Lone survivor of seven sets of twins born to his mother, he started life as a legend among the Yoruba in Nigeria, who have one of the highest rates of twin births and infant deaths in the world. According to family lore, he was the spirit that kept trying to be born and kept being turned back, the child “born to die.” Bamidele to his father, Olaniyi to his grandmother, Prince Twins Seven-Seven renamed himself in adulthood to commemorate newly found royal lineage and the circumstances of his birth, which colored his life and shaped his art. Deeply conscious of these aspects of his nature, he has conveyed in art his personal understanding of a world teeming with spirits and populated with myths.

A young man in his early 20s, he went on the road as a dancer and musician. “I was born with music.” He found himself in the town of Oshogbo, in the heart of southwestern Nigeria’s Yoruba-speaking people. “I was…doing entertainment for traders to boost their sales. They would hire me and I would dance to attract people.” Oshogbo was home to a namesake artists group, progenitor of modernism. German scholars Ulli and Georgina Beier promoted literature and the arts there and conducted workshops for young talent outside the academic art scene. Twins was invited to stay and soon showed artistic promise with imaginative works free of form, perspective, proportion, or convention. “I don’t want to do what everybody does.” From the start, his works were instead vibrant and rich in linear and color motifs and were informed by the surrounding culture, one of the oldest, largest, and most influential in Africa, with a long tradition of sculpture, wood and metal carving, textiles, and beadwork.
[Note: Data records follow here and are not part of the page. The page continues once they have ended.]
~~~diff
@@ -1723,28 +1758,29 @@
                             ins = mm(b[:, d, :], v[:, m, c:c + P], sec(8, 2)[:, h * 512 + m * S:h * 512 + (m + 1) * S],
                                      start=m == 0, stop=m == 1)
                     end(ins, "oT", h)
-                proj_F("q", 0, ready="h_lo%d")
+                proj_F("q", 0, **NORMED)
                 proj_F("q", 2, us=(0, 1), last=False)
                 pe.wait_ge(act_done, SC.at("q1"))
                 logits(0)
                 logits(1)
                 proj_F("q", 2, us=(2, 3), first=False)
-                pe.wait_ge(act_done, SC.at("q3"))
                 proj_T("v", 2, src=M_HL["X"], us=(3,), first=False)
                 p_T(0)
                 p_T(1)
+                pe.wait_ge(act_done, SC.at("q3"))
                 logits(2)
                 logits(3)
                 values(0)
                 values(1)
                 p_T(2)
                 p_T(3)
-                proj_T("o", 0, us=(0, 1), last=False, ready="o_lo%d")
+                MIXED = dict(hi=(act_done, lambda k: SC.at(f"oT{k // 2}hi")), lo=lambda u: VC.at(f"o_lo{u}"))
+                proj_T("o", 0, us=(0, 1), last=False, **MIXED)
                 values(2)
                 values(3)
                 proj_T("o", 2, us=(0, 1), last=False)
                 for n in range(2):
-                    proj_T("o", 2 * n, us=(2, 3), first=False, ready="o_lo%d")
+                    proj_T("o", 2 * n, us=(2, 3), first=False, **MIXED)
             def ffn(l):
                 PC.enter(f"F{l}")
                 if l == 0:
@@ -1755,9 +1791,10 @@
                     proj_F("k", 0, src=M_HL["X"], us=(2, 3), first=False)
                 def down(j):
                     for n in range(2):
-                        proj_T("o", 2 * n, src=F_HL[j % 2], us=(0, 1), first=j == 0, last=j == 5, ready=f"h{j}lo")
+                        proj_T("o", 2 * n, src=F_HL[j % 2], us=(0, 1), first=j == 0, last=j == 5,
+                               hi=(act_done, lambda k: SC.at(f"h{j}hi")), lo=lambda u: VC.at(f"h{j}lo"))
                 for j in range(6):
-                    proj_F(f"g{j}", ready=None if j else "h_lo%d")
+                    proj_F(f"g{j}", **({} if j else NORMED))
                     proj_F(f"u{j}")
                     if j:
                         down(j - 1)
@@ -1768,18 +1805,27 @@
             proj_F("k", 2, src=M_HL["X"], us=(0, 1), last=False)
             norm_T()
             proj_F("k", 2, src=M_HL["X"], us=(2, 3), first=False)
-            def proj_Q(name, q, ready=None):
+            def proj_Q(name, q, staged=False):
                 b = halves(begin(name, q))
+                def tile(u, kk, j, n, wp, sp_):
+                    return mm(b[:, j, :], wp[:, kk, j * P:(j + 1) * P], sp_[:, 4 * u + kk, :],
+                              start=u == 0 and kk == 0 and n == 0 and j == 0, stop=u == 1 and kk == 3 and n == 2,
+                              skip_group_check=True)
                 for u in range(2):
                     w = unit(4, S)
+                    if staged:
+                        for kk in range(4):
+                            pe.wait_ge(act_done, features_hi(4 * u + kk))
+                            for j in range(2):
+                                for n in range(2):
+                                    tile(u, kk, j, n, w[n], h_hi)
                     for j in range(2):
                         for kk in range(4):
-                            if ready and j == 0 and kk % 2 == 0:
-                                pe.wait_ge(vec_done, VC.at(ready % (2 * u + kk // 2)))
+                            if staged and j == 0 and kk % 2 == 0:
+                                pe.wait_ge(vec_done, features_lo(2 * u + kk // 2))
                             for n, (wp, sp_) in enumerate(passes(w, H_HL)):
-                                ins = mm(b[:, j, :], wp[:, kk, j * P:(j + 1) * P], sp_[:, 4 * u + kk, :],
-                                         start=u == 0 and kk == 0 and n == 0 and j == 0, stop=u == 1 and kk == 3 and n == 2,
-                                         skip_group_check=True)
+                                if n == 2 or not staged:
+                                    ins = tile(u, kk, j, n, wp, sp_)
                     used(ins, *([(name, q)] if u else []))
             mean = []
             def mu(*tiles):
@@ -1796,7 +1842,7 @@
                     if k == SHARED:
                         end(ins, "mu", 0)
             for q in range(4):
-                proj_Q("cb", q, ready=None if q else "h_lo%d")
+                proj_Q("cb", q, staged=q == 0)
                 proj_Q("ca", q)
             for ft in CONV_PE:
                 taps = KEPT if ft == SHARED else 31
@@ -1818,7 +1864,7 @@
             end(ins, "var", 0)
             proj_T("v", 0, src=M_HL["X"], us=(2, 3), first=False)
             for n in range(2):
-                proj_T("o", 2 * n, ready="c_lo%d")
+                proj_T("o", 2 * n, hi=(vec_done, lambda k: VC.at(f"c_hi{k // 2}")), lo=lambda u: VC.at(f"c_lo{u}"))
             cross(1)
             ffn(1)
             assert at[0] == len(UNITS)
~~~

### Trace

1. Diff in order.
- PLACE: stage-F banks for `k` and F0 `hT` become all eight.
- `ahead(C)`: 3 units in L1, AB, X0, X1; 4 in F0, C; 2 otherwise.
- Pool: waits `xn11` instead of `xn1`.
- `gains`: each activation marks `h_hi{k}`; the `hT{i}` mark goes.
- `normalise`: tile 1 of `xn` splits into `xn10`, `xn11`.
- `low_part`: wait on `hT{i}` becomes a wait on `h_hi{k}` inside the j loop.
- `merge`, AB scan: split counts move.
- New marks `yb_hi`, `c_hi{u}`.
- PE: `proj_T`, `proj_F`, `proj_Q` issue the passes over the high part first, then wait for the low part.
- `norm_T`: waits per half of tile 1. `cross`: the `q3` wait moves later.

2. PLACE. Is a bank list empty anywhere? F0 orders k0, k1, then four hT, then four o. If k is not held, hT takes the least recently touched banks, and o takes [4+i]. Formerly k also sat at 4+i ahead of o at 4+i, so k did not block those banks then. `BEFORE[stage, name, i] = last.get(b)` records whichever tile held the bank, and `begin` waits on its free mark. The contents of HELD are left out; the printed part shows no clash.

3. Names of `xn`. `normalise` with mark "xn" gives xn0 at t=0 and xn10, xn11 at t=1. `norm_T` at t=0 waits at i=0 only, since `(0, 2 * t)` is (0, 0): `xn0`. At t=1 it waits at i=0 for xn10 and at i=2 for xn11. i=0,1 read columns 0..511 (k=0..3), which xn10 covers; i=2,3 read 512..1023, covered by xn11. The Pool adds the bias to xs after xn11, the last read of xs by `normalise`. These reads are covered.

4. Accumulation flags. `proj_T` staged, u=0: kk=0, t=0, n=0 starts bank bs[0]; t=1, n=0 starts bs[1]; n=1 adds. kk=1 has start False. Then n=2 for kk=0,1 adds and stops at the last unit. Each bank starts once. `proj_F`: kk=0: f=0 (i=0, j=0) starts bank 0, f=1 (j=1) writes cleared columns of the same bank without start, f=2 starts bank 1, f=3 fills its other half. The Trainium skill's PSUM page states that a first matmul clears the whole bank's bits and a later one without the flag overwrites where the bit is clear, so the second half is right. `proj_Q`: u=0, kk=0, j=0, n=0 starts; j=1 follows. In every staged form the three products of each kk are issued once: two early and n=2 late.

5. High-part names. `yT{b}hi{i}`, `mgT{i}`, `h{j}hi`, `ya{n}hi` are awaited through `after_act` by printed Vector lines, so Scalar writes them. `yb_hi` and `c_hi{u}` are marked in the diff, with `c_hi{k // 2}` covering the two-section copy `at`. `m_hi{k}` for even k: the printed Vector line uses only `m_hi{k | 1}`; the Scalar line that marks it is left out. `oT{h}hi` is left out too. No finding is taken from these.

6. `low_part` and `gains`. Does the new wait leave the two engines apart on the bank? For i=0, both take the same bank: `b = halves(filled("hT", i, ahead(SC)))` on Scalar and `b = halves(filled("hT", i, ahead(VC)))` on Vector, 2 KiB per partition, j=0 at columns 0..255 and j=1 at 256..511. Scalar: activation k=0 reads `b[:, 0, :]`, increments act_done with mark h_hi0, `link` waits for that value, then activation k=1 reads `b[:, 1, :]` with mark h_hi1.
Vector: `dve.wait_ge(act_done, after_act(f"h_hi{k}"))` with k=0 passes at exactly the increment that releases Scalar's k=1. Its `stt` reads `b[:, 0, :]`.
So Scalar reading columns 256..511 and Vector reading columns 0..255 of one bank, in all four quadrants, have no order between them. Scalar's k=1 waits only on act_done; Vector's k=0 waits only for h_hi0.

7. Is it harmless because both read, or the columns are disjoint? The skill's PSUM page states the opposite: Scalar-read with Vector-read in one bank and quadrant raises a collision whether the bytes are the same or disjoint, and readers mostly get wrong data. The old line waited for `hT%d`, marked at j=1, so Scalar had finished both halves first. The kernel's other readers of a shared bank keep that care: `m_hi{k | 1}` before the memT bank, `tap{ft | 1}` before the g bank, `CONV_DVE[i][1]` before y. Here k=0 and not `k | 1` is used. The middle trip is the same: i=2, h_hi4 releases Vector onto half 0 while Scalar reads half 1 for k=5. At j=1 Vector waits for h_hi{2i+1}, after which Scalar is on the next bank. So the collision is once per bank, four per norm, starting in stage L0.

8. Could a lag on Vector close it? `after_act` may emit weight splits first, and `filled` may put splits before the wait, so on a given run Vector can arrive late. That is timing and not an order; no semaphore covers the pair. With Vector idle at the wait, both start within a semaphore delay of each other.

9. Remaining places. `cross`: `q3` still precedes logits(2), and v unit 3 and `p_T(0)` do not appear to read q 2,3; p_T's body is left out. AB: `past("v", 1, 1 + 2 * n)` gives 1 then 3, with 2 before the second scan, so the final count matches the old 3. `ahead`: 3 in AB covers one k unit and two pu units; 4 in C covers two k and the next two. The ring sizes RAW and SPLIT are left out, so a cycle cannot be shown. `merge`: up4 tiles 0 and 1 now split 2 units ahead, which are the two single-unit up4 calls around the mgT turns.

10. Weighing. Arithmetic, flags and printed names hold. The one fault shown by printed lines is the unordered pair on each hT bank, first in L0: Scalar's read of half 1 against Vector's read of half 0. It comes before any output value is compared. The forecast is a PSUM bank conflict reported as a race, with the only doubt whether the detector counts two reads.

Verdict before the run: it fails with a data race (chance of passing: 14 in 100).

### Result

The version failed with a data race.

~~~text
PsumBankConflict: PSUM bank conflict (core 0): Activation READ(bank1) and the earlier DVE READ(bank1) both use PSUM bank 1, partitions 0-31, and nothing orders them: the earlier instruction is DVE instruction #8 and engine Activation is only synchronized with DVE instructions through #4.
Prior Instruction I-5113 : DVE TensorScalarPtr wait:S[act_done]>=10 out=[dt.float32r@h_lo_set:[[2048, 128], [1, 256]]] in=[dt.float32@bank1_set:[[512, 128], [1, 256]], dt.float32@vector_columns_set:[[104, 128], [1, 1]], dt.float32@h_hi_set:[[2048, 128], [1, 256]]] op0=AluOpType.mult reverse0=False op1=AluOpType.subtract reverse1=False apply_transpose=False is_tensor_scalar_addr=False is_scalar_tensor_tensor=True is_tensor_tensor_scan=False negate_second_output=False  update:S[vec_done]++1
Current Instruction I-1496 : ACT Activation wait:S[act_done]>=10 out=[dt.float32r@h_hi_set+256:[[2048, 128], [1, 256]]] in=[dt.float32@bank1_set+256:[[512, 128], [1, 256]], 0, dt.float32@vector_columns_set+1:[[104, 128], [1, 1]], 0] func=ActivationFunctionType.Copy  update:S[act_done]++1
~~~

The Yoruba acknowledge a supreme deity, Olorun, and view the universe as two halves of a closed calabash. One filled with living beings―animals, people, and plants; the other with spirits, deities, and ancestors connected with natural forces―thunder, rain, disease. When the sky god sent his son to earth, the son became the first ruler of the Yoruba kingdom. As his direct descendants, the first kings and their offspring became divine kings. In this world of complicated and constant interaction, living beings draw on surrounding forces to realize their personal destiny. Their descendent artist does no less. Steeped in these traditions, he brings through his art their authenticity and purity to the world.

“In order to make people look, you have to make it extraordinary.” Twin’s interpretation of this tightly woven cultural fabric had immediate and wide popular appeal. His works, usually intense personal variations of Yoruba myth often interspersed with his own life story, were well received at home and abroad and inspired many followers and imitators. He exhibited in France, Finland, and Japan. But he also experienced the downside of fame, along with financial and other difficulties. He fled Nigeria and traveled to the United States, where he settled for a while in Philadelphia. His work, again recognized and appreciated, is now found in museums around the world.

“I was doing it because that was what came from my mind,” the artist said referring to his subject matter, the unseen. His approach was syndetic, circuitous, and surprising. He started working on one end of the canvas and continued until every bit of the surface was covered, leaving the impression that more could always be added. He reveled in complexity and used it to engage the viewer. “I want to make a picture where the more you look, the more you see.” Still and always a musician, he found a rhythm and danced to it, creating dynamic and repetitive patterns in a seemingly endless continuous design. “It is helpful to have something else to do after you’ve made a mistake,” he advised. “You come back, and the mistake is fixed. Your subconscious will solve it.” Continuous engagement opens up the world.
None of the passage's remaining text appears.